* **WHAT NEEDS TO BE DONE**: Repeat exactly, and only, the lines below starting at the line that contains "Every reader is" and ending at the line that contains "slot 8b+17. Ordered.", inclusive of both.

* **INFORMATION GIVEN**:

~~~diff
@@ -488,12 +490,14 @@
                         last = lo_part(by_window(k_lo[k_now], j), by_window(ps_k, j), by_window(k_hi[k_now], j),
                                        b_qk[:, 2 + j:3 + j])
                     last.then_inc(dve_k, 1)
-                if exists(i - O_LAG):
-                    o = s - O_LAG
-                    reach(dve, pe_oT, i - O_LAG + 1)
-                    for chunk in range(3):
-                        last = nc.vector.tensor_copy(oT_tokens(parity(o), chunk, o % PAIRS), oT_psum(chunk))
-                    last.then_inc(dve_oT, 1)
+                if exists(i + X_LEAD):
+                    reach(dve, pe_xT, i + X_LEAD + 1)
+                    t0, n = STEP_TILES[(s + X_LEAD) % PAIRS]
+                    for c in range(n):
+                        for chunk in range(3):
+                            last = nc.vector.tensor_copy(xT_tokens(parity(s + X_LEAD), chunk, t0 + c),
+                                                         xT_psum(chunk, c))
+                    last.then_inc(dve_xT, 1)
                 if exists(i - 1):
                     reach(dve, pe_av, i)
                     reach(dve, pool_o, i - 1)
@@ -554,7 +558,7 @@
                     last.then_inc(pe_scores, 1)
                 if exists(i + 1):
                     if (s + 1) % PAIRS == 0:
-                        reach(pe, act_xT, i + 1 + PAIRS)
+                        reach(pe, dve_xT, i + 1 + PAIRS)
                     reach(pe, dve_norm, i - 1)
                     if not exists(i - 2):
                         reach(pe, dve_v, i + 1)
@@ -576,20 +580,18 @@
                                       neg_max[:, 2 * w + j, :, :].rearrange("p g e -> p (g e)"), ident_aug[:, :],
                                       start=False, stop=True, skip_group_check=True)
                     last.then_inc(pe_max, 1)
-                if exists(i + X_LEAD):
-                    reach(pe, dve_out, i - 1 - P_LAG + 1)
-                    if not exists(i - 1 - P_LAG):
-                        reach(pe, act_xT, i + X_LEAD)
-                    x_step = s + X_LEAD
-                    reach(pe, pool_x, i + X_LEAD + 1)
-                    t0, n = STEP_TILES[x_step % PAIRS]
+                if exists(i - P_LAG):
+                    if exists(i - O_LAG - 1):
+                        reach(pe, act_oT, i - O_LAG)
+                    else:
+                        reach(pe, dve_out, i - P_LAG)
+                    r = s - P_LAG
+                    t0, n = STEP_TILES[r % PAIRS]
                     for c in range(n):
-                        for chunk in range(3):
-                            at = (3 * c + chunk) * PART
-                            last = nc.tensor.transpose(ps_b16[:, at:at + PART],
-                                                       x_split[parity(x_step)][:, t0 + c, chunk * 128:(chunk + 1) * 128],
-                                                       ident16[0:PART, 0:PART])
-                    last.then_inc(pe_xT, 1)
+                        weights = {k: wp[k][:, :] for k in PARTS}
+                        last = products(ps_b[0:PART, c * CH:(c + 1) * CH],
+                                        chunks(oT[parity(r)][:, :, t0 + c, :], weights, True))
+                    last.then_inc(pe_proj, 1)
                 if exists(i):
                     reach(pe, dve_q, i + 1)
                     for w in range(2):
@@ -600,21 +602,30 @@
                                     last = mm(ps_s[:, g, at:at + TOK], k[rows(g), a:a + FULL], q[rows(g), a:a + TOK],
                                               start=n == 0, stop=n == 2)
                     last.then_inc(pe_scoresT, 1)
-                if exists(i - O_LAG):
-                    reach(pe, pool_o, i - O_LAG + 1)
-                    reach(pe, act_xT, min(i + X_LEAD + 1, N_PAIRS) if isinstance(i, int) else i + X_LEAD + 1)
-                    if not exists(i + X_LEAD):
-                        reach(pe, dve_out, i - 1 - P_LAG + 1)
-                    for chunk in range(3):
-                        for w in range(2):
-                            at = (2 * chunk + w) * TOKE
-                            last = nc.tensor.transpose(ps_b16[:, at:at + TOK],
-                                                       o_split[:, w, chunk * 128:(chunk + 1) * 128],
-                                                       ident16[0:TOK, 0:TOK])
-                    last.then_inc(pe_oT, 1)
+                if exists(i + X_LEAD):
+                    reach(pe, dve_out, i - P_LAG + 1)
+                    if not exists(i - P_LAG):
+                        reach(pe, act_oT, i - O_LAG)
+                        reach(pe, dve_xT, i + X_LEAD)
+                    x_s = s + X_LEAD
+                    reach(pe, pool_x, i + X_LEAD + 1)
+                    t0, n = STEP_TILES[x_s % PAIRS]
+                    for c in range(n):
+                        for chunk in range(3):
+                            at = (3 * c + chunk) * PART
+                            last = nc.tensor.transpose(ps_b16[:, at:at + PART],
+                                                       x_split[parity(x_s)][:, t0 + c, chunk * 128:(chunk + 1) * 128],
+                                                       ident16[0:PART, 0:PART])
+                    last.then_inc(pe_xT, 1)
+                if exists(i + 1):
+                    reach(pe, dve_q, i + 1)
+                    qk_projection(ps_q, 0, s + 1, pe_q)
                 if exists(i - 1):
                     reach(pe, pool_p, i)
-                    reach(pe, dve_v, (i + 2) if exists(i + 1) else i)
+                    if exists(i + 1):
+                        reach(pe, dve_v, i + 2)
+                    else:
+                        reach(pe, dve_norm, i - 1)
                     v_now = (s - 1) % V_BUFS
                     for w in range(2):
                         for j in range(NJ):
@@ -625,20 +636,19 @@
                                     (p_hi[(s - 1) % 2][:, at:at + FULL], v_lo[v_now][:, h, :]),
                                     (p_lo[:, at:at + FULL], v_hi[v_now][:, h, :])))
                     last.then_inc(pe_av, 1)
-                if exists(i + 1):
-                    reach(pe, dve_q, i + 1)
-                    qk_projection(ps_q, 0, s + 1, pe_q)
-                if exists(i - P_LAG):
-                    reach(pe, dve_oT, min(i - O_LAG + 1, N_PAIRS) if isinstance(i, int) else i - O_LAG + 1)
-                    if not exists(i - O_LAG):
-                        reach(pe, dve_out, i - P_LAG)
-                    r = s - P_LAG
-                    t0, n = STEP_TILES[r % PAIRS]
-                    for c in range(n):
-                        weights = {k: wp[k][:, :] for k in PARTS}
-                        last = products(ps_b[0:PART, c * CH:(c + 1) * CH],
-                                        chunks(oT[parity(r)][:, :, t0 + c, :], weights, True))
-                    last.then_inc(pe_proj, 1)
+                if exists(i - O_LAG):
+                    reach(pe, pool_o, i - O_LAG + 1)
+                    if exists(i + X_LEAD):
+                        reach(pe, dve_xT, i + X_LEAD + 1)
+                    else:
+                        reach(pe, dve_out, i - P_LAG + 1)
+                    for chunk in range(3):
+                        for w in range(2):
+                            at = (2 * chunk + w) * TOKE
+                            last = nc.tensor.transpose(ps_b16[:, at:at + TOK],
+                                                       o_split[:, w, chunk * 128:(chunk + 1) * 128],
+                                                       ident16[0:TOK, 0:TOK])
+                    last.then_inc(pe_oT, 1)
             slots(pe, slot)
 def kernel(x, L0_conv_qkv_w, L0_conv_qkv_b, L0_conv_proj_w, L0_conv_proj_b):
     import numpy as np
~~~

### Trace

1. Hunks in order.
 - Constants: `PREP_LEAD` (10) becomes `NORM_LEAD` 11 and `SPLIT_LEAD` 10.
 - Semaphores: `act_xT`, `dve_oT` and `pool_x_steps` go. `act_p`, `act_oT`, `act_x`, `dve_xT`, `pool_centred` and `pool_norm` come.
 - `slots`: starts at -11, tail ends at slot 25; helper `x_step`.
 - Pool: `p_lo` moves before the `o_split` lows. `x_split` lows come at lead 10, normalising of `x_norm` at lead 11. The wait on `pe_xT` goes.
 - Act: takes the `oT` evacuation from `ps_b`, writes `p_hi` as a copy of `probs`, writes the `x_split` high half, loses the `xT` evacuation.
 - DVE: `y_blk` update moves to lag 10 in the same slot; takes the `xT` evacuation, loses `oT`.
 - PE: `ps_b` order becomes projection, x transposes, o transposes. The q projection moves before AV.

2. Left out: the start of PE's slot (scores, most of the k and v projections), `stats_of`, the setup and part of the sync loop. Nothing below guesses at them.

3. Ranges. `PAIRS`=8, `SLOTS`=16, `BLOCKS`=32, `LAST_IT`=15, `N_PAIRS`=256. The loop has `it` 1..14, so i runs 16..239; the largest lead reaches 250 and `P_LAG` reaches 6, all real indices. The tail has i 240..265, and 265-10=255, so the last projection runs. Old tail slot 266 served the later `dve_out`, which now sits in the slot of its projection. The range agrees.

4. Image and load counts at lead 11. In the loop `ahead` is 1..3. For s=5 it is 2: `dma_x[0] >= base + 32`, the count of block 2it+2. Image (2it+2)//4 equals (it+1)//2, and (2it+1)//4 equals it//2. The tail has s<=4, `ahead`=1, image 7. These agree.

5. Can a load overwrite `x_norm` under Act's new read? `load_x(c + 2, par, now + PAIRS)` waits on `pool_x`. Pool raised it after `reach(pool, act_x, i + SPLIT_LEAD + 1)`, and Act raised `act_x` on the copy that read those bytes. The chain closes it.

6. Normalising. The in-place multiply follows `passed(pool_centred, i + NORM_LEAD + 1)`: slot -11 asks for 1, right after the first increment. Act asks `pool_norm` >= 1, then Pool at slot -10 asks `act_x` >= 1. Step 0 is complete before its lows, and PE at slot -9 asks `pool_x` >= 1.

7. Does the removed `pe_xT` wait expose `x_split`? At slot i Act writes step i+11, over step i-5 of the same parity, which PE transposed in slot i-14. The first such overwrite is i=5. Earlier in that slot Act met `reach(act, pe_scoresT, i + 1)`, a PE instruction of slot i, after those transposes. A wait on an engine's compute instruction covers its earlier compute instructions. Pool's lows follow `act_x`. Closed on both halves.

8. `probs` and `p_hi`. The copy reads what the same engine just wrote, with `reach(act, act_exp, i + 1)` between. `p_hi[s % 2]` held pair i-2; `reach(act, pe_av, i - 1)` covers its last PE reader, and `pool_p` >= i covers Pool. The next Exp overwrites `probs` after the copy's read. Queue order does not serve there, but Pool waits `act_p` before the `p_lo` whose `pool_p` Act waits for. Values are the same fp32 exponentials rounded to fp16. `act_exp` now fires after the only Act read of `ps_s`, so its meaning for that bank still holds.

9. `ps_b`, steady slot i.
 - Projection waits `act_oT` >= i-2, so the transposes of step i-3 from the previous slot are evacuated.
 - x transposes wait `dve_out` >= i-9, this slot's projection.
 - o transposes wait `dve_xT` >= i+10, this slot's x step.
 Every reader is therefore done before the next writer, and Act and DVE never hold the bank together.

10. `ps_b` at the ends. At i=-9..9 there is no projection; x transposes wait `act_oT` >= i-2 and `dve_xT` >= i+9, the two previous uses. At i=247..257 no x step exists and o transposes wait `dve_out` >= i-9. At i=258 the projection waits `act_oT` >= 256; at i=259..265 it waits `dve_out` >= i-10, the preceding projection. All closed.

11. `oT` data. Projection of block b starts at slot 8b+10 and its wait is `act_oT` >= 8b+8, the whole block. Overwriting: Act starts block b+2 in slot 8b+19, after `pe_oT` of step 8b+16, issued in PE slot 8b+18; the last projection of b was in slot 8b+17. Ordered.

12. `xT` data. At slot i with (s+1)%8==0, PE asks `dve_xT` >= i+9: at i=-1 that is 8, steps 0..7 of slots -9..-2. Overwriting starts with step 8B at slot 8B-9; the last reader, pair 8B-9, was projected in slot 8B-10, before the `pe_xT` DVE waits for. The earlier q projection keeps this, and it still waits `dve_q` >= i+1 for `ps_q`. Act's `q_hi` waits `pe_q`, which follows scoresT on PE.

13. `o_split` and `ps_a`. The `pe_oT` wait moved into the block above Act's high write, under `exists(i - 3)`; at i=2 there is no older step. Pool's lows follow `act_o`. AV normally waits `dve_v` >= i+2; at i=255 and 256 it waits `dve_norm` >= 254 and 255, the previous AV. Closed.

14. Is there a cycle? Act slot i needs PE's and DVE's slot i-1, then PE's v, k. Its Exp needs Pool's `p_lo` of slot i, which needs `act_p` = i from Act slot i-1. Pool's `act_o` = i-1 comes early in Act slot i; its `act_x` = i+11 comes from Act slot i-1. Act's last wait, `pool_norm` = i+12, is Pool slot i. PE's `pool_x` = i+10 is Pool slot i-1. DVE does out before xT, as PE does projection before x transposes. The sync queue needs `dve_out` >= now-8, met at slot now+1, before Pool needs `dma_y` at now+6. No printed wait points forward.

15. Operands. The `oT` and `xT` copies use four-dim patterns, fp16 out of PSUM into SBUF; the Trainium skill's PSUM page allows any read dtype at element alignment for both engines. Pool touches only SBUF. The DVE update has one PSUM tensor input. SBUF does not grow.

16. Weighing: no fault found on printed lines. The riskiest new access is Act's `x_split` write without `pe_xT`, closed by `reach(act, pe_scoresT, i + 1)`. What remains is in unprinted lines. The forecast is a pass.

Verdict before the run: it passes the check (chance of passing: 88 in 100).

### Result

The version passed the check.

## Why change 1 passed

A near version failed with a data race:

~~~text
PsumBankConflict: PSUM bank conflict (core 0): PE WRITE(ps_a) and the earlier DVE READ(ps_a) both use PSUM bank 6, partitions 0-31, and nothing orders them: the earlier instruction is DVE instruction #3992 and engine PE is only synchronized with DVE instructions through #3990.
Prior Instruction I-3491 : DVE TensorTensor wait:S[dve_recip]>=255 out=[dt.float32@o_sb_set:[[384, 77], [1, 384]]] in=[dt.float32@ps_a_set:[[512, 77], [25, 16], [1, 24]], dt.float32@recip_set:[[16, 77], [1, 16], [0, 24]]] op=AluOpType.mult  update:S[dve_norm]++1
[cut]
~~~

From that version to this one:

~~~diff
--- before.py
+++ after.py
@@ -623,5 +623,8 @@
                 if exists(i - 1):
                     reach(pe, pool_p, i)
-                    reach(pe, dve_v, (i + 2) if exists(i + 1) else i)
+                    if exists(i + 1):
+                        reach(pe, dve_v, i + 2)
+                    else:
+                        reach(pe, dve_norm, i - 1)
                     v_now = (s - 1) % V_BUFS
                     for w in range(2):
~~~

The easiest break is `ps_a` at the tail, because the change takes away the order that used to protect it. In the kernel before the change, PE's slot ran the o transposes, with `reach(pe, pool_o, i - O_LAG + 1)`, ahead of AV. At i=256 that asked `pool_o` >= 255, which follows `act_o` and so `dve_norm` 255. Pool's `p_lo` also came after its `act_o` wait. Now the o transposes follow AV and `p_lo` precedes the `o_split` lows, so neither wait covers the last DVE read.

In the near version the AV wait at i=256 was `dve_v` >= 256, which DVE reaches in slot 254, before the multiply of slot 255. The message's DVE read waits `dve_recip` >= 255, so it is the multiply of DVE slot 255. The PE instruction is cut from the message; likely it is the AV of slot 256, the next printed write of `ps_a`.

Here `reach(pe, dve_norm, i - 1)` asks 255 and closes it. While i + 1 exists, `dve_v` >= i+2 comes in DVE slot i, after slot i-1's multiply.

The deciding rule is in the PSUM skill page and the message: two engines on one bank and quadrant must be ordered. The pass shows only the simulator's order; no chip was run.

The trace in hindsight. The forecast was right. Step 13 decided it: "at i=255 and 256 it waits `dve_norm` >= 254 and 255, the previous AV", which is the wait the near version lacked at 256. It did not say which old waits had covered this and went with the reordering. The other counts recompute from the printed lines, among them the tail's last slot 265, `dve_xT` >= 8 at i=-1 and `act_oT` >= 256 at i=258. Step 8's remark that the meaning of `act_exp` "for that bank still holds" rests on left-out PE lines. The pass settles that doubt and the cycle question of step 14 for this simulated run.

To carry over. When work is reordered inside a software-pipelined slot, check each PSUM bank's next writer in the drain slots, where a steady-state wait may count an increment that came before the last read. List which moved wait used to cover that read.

* **PROBLEM SOLUTION**:
 Every reader is therefore done before the next writer, and Act and DVE never hold the bank together.

10. `ps_b` at the ends. At i=-9..9 there is no projection; x transposes wait `act_oT` >= i-2 and `dve_xT` >= i+9, the two previous uses. At i=247..257 no x step exists and o transposes wait `dve_out` >= i-9. At i=258 the projection waits `act_oT` >= 256; at i=259..265 it waits `dve_out` >= i-10, the preceding projection. All closed.

11. `oT` data. Projection of block b starts at slot 8b+10 and its wait is `act_oT` >= 8b+8, the whole block. Overwriting: Act starts block b+2 in slot 8b+19, after `pe_oT` of step 8b+16, issued in PE slot 8b+18; the last projection of b was in slot 8b+17. Ordered.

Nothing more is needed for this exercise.